In High-School, when I, the shyest person I knew, was chosen by the wonderful Mr Brown to be part of the debating team; you listened to every tedious practice speech. You taught me how to pause on certain words, taught me a code of underlined words, telling me when to emphasise, when to breathe. You gathered quotes that would punctuate my ideas and give me new avenues to explore.
And now, when I place my two feet firmly and with confidence on the ground, face an audience or a class of students, I send a silent thanks to you and Mr Brown. What a gift to be given. The art of making oneself heard.
I was a restless student. An athlete, I just couldn’t keep my body still in class. My legs wanting to move, meant I couldn’t keep my attention on the sums, the awful geometry and the equations. But your early schooling in literature, all the hours you spent with me talking about metaphors, and characters and grammar, it gave me an edge. I knew how to write and I knew how to suck the meaning from a piece of writing and re-formulate it, to express myself. School bored me, but I didn’t care, I had the gift of learning what I wanted.
And for a mind like mine that is always running, running running. Running with ideas, more ideas, plots, schemes, worry, rage and ambition.
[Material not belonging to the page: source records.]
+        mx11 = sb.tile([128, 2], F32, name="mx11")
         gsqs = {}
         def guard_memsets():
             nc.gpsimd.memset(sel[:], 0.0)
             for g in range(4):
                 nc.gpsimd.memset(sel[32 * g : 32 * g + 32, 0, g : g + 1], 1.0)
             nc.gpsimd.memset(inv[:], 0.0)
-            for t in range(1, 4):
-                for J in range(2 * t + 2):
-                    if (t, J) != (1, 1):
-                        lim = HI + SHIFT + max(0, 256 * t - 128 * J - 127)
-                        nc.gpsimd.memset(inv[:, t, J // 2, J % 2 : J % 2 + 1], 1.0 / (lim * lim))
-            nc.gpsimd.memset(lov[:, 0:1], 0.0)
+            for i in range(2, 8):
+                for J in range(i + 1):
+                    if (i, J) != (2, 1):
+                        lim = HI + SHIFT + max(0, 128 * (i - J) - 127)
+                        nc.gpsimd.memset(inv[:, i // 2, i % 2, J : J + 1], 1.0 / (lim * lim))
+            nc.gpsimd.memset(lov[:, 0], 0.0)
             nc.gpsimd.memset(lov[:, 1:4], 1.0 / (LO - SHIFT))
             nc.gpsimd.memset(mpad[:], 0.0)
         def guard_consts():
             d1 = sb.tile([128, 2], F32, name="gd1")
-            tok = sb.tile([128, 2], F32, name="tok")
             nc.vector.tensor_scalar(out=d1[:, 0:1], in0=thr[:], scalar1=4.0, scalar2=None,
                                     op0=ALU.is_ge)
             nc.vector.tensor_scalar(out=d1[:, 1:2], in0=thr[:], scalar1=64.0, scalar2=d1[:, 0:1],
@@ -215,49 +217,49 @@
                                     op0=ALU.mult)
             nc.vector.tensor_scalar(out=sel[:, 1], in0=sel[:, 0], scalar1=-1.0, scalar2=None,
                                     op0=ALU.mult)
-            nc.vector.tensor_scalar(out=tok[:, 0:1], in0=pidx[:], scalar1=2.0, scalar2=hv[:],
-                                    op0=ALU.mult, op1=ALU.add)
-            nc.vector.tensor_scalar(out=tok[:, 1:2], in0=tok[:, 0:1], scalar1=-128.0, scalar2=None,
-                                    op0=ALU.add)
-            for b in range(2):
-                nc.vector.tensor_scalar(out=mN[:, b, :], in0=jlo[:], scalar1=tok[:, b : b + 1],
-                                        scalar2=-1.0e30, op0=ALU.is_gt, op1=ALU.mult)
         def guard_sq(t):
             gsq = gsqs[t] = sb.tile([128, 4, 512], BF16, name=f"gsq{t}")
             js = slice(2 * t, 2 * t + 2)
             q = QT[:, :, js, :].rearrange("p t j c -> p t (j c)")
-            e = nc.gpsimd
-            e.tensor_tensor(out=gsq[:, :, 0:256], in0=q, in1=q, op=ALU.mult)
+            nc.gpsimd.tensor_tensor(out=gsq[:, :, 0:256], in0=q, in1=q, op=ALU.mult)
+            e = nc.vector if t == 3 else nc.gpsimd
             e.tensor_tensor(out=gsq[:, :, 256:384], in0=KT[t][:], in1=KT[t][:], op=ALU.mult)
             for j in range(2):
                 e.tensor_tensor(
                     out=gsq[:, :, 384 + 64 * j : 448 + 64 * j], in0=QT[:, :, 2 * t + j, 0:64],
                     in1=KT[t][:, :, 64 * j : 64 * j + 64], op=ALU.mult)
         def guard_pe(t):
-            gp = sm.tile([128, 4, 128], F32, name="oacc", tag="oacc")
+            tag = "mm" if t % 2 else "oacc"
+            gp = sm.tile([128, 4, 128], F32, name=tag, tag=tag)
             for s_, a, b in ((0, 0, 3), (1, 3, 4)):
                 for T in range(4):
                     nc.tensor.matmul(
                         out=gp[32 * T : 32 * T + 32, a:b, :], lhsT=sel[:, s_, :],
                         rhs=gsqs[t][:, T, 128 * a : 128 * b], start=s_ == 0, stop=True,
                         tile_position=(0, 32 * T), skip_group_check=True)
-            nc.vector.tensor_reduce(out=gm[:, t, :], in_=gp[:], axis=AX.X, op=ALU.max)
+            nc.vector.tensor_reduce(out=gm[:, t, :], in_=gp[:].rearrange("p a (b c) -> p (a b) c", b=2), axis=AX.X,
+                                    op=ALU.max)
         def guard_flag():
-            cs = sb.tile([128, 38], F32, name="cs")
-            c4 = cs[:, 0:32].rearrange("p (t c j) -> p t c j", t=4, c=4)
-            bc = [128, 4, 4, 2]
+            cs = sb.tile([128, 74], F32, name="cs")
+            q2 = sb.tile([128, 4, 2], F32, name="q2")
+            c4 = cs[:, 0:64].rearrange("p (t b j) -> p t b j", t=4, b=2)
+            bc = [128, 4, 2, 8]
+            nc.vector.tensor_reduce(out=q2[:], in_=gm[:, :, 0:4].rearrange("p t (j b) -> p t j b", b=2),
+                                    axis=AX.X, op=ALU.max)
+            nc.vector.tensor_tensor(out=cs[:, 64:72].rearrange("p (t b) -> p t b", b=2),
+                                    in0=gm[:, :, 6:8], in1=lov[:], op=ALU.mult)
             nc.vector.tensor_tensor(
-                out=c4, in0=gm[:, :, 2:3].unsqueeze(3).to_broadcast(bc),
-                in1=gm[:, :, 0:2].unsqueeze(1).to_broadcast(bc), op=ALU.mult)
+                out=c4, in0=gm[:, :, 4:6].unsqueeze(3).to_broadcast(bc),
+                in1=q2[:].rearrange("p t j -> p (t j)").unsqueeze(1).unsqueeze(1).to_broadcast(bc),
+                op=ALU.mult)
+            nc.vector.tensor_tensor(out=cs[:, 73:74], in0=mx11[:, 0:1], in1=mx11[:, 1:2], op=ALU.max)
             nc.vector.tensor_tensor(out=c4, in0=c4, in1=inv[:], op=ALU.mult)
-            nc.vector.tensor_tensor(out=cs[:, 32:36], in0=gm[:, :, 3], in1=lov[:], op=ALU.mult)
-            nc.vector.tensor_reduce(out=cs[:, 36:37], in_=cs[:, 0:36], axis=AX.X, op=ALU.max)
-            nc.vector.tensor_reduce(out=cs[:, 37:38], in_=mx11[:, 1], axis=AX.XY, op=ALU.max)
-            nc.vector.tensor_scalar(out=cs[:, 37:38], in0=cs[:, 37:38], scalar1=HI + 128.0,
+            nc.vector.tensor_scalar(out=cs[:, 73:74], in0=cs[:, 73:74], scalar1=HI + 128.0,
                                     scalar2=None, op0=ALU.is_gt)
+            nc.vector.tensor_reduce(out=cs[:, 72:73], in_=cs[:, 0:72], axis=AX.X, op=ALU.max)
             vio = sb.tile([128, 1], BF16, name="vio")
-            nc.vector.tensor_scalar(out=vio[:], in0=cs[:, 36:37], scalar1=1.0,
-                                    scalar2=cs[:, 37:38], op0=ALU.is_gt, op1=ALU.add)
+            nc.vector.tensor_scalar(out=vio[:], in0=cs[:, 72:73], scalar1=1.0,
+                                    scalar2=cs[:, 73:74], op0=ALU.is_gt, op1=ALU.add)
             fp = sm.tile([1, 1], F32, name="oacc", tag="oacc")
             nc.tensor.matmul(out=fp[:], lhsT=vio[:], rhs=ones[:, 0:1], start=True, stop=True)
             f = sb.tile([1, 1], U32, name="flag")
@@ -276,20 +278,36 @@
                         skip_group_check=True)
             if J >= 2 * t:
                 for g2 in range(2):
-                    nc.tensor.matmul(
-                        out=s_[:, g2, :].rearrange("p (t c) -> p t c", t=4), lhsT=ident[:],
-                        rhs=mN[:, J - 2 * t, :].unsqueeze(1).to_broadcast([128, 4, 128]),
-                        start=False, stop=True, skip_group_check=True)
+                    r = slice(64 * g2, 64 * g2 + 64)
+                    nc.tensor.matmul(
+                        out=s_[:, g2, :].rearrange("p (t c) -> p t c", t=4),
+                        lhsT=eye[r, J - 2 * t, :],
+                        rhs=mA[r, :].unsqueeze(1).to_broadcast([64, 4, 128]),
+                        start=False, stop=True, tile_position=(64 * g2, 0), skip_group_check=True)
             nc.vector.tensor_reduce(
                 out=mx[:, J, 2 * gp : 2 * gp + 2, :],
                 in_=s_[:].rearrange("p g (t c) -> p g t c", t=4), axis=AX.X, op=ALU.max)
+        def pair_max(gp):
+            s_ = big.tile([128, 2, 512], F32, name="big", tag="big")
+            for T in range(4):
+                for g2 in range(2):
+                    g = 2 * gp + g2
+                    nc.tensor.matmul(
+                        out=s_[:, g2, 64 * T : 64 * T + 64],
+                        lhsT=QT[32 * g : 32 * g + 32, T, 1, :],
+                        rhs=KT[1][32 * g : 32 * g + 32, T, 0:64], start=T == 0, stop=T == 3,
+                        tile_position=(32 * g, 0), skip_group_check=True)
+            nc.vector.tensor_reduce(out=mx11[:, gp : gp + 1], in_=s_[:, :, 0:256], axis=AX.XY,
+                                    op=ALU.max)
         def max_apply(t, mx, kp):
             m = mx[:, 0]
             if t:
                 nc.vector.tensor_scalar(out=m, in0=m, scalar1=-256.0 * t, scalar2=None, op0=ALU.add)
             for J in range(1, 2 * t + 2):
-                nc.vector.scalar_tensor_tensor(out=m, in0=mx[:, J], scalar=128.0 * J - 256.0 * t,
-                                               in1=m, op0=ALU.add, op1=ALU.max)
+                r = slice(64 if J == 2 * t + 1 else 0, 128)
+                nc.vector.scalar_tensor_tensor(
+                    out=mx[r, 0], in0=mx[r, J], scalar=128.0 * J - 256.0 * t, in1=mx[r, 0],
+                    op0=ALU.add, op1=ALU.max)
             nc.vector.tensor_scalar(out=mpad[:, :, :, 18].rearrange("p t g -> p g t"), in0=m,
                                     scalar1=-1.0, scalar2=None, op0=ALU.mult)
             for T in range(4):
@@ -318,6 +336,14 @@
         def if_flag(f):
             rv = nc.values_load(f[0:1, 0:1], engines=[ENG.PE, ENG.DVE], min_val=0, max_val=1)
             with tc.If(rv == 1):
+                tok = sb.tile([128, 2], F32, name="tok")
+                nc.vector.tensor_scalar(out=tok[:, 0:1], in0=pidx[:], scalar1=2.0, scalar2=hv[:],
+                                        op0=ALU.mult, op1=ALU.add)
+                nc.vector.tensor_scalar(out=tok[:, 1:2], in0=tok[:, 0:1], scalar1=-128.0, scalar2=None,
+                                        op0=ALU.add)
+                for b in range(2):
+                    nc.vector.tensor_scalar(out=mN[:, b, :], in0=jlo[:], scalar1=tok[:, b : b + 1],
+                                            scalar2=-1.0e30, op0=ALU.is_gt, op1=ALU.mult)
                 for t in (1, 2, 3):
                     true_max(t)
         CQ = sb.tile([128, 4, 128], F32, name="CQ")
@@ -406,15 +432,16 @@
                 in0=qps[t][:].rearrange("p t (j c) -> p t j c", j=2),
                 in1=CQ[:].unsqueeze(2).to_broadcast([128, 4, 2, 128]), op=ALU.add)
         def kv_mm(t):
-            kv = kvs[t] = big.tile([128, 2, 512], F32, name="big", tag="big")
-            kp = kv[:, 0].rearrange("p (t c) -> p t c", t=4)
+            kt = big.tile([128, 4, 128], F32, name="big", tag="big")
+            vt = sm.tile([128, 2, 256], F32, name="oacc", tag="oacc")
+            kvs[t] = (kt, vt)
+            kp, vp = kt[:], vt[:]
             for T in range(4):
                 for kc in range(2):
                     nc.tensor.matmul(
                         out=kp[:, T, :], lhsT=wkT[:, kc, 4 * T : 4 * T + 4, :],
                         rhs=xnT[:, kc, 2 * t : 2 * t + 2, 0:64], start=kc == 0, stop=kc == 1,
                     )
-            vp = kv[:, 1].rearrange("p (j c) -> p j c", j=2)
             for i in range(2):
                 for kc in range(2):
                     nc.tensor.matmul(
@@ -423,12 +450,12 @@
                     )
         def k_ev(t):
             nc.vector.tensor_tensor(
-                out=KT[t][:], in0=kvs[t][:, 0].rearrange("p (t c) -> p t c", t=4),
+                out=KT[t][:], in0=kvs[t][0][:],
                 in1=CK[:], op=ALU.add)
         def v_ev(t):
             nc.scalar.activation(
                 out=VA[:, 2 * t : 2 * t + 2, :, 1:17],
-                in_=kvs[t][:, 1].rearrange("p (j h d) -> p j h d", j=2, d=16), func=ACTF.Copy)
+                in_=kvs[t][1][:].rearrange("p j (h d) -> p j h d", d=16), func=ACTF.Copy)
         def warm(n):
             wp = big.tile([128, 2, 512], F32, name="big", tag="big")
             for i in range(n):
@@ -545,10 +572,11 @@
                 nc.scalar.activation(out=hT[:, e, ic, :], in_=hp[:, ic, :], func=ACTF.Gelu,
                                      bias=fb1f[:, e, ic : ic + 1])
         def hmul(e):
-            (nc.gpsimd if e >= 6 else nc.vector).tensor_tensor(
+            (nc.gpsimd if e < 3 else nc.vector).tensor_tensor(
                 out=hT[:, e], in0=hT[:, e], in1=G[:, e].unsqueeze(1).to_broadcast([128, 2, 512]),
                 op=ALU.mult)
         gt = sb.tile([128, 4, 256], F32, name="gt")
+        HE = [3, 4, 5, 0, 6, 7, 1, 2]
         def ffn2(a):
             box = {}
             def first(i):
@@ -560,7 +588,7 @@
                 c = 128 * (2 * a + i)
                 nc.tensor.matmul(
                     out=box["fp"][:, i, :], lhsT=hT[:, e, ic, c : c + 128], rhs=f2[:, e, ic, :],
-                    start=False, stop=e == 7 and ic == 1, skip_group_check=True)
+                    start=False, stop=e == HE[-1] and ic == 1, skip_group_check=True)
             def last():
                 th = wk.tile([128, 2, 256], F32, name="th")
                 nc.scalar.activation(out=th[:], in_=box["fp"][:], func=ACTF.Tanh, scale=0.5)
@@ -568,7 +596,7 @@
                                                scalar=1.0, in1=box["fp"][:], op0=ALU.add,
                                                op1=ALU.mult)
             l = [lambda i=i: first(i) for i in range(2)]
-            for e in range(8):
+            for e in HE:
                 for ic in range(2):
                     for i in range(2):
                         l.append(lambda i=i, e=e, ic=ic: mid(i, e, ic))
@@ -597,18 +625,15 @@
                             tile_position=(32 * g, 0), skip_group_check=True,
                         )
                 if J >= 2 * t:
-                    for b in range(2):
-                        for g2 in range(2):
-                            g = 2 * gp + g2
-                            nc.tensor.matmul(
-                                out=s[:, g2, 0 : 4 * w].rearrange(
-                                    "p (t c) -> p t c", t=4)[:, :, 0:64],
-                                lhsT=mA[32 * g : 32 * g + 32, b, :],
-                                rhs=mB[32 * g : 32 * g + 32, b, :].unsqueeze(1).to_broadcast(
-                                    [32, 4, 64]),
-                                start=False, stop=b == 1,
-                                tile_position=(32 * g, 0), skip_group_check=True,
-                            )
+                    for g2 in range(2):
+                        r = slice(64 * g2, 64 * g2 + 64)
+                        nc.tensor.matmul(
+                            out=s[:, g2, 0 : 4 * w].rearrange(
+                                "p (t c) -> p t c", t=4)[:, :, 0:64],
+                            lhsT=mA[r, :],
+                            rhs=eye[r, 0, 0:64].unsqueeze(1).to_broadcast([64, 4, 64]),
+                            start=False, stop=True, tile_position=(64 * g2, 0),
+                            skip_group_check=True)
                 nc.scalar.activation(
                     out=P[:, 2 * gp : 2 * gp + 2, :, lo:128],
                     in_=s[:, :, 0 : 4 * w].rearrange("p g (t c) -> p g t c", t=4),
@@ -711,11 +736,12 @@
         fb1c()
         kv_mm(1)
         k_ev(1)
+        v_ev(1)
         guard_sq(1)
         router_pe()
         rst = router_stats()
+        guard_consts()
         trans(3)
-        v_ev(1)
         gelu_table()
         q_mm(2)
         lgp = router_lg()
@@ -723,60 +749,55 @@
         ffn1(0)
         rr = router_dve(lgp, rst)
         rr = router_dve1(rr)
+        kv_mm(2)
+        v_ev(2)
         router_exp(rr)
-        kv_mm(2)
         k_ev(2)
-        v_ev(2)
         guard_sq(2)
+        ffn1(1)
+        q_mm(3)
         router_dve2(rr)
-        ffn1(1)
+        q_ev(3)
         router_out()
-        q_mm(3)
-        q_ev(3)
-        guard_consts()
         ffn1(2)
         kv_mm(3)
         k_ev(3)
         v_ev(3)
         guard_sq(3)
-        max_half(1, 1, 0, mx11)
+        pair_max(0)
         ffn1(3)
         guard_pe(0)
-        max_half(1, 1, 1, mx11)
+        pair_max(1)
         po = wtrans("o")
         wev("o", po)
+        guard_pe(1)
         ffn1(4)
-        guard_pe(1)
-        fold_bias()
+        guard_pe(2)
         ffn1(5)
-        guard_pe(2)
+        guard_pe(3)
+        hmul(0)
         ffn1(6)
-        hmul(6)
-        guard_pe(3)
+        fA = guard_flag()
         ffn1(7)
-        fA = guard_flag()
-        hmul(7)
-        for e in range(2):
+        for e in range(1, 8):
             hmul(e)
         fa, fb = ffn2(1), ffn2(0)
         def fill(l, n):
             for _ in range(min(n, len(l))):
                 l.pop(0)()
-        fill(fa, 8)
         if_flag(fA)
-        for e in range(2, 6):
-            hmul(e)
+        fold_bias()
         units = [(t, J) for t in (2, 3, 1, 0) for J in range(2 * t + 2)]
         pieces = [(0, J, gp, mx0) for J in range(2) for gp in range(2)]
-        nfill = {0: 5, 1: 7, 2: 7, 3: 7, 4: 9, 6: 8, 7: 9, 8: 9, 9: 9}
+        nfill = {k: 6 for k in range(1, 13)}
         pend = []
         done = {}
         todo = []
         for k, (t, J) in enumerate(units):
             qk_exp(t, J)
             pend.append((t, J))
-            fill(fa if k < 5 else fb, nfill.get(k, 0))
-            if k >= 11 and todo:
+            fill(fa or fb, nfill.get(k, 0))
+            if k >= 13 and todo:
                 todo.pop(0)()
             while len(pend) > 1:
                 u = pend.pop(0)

Those books you introduced to me are a quiet pool, a break, a place to be, a place that soothes my restless spirit.
In VCE, in Australia, the art room at my school caught fire, and three weeks before final exams, I lost my entire portfolio. I was S H A T T E R E D. All I wanted to do was sleep and cry over my loss.
You dragged me out of the house. Fiercely, grabbed paint off the shelves in art stores, found a canvas and some brushes. You sat me down with the canvas in front of me. You said ‘you are angry, you are hurt, you are broken’ ‘Go on, PAINT’.
And so I did.
So today on Mothers day, I want to say thank you. Thank you for my words, thank you for believing in me and trusting me, thank you for giving my restless spirit a home in books, and thank you for giving me a voice that knows its strength.